A March 23 report by the State Comptroller’s Office, the government watchdog, points to flaws in the preparedness of the Health Ministry, HMOs and hospitals in dealing with resurgent and new epidemics. The comptroller found that the national preparedness plan fails to set out the number of isolation rooms required and that the Health Ministry lacks a plan to rectify the shortage in hospital beds, medical teams and equipment in the event of a flu pandemic. The review also found that the inventory of medicine would suffice for only 16% of the population rather than the required 25%.
The transitional prime minister’s handling of the current crisis is reminiscent of another of his performances in the health care arena.

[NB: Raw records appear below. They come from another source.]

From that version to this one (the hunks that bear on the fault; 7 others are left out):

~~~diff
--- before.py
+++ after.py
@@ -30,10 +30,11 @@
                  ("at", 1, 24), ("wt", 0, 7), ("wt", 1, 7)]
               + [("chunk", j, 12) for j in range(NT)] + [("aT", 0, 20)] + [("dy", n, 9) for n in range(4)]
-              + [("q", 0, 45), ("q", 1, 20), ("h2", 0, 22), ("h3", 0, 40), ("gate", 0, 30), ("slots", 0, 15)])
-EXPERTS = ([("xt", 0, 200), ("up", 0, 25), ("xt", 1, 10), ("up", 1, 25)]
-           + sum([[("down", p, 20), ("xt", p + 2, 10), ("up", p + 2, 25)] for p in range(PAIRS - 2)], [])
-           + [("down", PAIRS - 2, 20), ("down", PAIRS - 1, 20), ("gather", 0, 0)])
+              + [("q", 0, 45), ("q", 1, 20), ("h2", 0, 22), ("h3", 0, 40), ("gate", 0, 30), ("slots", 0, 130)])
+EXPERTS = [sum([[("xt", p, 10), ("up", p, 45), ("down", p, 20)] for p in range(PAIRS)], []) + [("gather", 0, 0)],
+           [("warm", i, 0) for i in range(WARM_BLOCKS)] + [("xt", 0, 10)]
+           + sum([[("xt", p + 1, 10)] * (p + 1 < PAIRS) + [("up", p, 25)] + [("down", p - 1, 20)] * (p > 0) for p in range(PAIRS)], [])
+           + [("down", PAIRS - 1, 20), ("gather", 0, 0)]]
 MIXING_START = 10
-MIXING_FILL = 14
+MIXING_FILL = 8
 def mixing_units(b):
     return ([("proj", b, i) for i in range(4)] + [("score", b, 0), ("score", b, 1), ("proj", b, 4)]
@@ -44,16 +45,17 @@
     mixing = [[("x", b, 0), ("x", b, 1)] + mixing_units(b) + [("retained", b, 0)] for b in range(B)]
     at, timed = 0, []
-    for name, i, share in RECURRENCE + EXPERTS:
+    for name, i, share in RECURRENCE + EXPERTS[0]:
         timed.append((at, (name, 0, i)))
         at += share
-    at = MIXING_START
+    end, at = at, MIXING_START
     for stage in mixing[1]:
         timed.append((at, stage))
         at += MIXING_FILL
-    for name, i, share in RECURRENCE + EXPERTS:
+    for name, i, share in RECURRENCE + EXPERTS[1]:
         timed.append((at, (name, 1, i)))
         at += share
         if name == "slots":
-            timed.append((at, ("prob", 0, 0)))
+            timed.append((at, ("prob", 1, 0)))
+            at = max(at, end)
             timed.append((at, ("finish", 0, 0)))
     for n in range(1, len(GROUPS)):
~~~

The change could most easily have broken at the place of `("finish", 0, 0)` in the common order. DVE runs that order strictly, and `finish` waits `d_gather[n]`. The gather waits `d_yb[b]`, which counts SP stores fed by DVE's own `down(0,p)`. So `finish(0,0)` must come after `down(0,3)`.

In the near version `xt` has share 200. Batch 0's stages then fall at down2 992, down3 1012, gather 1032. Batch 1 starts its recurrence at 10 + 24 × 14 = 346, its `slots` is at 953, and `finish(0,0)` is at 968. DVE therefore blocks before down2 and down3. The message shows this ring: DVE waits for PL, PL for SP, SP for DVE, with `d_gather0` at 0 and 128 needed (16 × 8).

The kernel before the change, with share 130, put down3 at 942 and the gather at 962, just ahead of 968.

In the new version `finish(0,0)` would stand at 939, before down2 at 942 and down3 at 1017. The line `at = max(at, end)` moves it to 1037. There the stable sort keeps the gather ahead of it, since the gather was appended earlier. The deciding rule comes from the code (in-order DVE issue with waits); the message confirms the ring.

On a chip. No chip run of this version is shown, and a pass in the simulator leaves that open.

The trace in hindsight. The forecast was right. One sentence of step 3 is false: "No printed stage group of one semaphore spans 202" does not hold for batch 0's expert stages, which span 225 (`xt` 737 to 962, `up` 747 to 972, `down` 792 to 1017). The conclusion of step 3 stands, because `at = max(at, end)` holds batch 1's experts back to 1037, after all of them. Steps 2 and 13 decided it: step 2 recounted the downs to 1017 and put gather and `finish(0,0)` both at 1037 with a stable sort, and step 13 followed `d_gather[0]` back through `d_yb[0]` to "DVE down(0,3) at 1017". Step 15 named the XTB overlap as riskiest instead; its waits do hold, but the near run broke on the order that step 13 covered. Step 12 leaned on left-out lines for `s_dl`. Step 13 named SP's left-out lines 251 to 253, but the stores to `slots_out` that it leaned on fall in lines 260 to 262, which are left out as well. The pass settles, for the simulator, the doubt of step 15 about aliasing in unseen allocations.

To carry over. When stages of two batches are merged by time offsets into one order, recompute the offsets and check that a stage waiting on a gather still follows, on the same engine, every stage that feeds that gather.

Netanyahu bears responsibility for the prolonged abandonment of Israel’s elderly, the group most vulnerable in the current epidemic. In a 2017 report, the comptroller pointed to the many serious flaws in the quality of home care — “to the point of neglect” — provided to 165,000 elderly Israelis. In May 2019, the same comptroller warned that the Health Ministry had not prepared for the significant growth expected in the number of elderly, including the need for dedicated wards and units and additional dedicated beds and nursing support and rehabilitation.
Those in Blue and White's leadership who advocate joining a unity government argue that despite Netanyahu’s actions and failures, he still commands significant power. They warn of the irreversible political damage to the fragile alliance that could be caused by the fear being generated by the coronavirus and of the Arabs. A Channel 12 poll released March 12, however, indicates that the coronavirus and incitement against the Joint List have not undermined the position held by the center-left political bloc, which has maintained public support for its 61 Knesset seats.
The Supreme Court has ordered a vote to replace the current Knesset speaker, Likud's Yuli Edelstein, by March 25. With a new speaker and with new committees, Blue and White could advance legislation blocking Netanyahu from being tasked with forming the next government and in the process bringing him closer to the defendant’s box. Gantz and his friends must now decide which is wiser: legitimizing a citizen under indictment who is eroding the state’s democracy or approving that same citizen's delegitimization of 15 democratically elected, law-abiding Arab citizens.